Flake echoes managers in the chemical industry in his yearning for predictability in environmental as well as labor laws, something he found lacking under the previous administration. “The Trump administration has been better on those kinds of things,” he said.
Yet the president made a big mistake at a higher level on the environment, Flake reckons. “I was chagrined when the president pulled out of the Paris climate agreement,” he said. “We had so much going for us in terms of a cleaner economy, in terms of renewables, battery storage, cheaper natural gas instead of coal. With all those advantages, we could have afforded to stay in Paris and have met the goals and objectives anyway. And to have kept our allies as our allies.”
Republicans who support Trump’s withdrawal are playing the short game politically, in Flake’s estimate. “Millennials are going the other way,” he said. “They don’t want to be associated with the party that doesn’t recognize that climate change is real.”
And Flake is dissatisfied with the administration’s approach to trade, especially regarding China. Predictability is not a prominent feature in the president’s current reliance on tariffs, he noted. “If we don’t get some kind of deal, then I would say that investments that have been made in China are at risk,” Flake said of firms at CPhI that have manufacturing operations in China. “It’s a dicey landscape anyway with China, and it’s only dicier now because of what can only be called a trade war.”

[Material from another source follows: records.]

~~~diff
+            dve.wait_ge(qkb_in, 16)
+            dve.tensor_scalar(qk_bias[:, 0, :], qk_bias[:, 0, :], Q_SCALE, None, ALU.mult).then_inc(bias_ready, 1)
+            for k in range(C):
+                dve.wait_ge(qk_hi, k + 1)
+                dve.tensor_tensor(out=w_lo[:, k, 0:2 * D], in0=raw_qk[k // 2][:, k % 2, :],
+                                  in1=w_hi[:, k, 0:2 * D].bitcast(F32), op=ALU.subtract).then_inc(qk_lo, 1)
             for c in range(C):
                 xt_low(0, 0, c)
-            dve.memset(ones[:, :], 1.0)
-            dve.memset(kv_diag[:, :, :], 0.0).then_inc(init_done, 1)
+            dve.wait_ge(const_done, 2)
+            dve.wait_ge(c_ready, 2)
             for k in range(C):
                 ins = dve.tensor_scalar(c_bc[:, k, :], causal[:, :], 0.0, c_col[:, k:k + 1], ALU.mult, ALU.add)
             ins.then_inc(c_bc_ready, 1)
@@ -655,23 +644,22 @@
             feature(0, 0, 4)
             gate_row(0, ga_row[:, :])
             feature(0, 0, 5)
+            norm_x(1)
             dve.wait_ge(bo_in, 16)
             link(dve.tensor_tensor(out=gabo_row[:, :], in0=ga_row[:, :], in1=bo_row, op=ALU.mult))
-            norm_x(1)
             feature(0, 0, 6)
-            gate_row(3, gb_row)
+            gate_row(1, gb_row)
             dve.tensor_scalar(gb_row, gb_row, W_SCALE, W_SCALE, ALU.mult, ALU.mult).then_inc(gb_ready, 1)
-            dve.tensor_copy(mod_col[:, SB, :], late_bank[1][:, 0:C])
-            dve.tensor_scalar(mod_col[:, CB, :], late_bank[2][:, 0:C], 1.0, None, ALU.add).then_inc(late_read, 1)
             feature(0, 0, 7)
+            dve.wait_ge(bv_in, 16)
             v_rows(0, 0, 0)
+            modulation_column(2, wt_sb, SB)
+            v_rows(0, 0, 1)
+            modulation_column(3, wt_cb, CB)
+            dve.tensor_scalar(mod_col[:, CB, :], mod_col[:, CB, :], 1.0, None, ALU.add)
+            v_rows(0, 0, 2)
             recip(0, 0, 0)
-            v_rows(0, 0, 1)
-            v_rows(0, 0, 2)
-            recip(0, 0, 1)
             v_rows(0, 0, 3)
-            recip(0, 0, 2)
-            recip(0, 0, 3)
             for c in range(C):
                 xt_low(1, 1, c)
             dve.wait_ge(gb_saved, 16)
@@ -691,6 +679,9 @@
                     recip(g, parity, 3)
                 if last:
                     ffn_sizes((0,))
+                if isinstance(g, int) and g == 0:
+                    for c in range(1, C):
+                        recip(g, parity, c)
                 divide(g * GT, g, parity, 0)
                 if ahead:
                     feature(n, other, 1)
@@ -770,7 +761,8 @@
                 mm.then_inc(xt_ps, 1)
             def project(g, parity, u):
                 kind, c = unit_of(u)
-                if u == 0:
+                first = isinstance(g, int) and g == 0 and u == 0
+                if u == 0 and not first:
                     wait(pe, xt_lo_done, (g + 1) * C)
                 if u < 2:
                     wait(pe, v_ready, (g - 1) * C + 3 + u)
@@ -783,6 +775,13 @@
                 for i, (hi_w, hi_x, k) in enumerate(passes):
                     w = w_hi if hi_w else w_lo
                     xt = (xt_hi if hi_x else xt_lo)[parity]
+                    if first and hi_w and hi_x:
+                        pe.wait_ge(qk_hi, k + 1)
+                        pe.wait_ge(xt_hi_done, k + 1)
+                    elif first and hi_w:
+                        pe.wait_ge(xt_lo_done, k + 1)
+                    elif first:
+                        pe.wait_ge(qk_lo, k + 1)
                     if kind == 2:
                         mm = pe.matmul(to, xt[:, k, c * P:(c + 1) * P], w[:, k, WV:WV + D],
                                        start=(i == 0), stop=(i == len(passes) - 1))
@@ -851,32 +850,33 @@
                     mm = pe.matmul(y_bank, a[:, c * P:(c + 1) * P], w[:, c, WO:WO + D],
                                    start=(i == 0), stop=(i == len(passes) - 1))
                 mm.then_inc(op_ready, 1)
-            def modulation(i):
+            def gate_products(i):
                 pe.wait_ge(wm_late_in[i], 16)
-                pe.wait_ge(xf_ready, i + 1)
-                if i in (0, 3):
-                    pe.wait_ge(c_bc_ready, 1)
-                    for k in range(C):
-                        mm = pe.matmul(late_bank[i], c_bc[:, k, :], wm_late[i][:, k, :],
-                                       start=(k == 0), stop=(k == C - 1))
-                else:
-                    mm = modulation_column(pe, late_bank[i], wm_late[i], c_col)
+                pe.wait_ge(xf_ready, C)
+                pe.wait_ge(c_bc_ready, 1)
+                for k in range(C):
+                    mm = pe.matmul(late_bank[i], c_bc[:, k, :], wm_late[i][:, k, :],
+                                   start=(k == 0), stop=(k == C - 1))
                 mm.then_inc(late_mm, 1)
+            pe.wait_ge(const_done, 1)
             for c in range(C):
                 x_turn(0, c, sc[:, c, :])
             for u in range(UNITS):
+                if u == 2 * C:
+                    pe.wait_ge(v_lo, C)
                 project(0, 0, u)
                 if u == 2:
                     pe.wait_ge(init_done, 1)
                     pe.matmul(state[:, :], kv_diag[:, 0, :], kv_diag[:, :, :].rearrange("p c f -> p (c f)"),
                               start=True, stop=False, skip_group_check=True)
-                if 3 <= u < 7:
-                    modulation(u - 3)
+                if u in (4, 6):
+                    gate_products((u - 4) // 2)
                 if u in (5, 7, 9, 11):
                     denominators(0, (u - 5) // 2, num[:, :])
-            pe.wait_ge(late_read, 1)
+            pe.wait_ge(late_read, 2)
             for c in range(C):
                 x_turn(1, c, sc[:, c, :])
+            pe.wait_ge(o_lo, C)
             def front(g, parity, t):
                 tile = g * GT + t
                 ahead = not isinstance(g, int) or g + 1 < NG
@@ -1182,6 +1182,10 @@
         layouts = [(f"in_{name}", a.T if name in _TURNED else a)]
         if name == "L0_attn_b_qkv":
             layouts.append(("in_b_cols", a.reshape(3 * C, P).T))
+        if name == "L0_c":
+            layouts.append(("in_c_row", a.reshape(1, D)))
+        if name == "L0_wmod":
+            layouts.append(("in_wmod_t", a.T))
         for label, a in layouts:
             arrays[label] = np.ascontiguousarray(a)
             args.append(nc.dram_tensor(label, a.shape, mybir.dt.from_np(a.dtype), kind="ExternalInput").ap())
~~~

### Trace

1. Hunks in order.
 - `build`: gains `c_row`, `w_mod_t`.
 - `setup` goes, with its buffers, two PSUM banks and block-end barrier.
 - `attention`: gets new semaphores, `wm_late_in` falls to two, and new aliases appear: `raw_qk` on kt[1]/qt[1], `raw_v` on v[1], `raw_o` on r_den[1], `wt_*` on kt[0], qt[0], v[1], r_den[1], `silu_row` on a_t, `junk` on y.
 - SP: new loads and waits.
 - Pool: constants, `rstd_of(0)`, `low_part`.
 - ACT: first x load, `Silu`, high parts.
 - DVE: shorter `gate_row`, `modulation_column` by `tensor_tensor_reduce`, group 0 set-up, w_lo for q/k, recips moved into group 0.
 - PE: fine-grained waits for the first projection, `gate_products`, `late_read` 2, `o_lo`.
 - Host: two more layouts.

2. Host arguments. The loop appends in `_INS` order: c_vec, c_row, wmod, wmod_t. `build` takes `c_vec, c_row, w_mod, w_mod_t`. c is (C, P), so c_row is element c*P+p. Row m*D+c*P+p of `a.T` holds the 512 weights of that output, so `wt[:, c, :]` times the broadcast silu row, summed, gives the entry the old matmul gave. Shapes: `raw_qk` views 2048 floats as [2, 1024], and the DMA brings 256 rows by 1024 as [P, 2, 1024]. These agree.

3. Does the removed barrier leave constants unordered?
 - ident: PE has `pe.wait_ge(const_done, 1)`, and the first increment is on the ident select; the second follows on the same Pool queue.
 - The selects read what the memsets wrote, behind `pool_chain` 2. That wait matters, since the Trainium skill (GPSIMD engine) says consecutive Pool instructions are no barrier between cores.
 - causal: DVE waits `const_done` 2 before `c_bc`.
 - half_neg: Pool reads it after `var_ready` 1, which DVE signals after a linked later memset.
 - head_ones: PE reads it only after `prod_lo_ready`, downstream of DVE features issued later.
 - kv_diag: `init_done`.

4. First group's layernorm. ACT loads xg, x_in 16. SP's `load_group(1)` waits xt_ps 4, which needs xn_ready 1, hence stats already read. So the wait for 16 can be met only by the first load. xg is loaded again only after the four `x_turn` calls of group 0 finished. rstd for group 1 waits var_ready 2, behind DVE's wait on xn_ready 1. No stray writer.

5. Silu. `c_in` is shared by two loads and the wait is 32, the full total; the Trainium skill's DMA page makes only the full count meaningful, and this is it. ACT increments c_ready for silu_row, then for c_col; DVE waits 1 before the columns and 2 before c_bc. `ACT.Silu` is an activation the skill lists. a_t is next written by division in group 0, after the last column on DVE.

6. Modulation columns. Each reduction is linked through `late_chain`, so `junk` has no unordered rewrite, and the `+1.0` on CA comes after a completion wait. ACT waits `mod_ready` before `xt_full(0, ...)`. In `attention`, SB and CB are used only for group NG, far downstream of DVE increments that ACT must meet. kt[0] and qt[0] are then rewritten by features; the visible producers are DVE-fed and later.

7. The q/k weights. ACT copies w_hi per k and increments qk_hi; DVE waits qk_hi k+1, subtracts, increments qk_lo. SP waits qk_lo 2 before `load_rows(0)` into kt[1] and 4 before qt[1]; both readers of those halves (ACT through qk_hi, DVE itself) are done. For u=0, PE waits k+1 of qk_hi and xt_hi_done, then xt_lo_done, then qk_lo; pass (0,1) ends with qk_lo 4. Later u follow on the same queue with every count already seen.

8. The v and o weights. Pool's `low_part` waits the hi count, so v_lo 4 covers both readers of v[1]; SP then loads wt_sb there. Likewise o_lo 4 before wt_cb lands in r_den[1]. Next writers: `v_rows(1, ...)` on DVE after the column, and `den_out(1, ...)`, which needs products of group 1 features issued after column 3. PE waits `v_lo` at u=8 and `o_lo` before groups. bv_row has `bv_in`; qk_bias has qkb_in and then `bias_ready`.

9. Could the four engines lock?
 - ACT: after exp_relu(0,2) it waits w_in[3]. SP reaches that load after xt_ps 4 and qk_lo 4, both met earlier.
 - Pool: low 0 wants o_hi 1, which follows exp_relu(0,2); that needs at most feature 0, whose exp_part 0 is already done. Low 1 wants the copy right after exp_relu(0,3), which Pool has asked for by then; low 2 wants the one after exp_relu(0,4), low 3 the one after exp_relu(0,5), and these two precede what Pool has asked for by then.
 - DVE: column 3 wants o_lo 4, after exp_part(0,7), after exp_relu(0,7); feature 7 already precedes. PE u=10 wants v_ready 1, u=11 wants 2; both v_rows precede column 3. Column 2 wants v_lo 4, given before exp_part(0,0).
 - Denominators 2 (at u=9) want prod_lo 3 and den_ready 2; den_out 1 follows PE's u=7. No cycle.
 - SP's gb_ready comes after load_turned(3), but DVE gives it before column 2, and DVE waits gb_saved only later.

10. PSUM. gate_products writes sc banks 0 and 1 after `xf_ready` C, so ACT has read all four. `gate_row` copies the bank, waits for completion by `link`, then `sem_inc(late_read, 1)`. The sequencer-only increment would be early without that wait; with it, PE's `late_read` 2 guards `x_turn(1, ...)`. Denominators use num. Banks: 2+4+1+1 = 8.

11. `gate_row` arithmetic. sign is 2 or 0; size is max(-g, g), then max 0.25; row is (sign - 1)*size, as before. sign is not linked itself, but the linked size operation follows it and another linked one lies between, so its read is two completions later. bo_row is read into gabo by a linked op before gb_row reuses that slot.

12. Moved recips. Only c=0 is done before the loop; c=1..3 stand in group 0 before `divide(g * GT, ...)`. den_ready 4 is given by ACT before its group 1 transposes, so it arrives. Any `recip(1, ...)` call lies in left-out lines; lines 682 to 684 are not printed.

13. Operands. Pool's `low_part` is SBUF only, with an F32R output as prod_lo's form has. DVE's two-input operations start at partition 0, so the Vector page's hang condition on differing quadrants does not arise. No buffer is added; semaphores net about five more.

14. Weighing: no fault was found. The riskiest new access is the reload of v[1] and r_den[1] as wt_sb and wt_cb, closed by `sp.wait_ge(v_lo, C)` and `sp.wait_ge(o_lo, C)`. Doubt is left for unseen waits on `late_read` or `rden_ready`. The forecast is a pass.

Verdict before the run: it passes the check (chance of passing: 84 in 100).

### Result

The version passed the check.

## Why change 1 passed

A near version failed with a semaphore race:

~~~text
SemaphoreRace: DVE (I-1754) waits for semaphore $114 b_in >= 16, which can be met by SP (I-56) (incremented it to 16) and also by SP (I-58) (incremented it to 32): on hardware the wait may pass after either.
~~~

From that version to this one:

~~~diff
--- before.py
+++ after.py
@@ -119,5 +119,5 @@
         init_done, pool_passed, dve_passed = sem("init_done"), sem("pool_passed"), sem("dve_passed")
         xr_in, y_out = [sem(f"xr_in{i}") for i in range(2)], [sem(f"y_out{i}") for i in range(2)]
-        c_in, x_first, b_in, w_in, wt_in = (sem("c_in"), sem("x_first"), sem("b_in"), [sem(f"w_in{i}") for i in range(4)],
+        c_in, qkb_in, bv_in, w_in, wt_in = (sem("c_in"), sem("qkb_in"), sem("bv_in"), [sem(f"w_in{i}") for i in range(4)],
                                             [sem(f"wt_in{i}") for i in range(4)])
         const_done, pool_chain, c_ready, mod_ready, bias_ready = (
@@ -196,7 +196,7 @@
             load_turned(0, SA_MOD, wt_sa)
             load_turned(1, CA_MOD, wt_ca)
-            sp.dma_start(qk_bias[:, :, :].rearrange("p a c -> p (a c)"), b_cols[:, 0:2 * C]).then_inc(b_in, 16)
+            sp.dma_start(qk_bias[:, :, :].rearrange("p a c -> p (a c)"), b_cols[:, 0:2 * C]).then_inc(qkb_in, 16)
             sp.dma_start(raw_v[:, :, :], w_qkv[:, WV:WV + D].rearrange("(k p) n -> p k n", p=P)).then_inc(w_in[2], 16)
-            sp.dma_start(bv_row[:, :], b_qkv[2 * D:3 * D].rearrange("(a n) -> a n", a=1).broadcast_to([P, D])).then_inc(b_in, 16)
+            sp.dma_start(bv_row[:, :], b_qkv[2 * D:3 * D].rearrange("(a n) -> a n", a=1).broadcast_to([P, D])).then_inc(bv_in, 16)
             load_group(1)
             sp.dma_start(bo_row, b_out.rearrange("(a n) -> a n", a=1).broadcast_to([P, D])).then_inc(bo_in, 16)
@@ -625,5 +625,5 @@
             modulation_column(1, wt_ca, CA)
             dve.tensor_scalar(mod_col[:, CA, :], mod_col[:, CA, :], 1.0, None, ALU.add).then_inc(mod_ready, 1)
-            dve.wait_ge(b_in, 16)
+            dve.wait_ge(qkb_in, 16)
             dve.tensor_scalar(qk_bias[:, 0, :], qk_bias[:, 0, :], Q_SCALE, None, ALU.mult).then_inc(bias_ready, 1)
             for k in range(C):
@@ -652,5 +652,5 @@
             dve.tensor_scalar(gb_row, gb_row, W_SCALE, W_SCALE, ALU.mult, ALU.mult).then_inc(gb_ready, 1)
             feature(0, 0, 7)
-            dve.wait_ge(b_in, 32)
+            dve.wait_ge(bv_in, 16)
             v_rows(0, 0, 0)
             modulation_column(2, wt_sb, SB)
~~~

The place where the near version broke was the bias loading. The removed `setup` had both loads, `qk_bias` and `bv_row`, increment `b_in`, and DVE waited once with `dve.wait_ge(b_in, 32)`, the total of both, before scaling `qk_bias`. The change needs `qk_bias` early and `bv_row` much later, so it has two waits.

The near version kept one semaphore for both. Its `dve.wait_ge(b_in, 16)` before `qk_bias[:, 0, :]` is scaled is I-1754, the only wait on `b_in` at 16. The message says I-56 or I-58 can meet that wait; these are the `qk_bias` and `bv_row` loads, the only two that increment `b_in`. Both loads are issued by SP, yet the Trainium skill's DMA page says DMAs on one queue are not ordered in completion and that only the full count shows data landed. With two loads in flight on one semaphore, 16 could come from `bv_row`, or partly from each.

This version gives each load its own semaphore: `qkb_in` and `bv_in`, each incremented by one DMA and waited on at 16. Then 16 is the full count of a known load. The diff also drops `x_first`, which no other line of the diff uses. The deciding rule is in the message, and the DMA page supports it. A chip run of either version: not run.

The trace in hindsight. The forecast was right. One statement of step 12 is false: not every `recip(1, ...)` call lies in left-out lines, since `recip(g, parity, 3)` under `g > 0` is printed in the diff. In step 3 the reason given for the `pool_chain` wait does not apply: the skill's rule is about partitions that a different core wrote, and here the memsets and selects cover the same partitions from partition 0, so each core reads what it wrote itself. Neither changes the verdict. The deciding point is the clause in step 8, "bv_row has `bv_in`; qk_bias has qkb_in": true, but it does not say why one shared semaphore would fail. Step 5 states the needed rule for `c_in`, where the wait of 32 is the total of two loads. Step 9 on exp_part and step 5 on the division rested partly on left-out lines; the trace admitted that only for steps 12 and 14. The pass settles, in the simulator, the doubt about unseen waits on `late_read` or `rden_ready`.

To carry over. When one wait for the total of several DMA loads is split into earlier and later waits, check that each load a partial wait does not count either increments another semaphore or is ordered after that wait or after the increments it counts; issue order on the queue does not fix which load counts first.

Flake speaks of his commitment to fighting for basic conservative principles. And fight he did over 18 years in the divided Congress. “I thought I’d put the gang life behind me when I left the mean streets of Snowflake,” he quipped to the CPhI audience. As for future battles? Flake deflected a photographer’s suggestion during the C&EN interview that he run for president. With his ready smile, Flake pointed to his wife, Cheryl. “If you can clear it with her, it would be farther than I’ve gotten before.”
On future battles, then, color Jeff Flake currently noncommittal.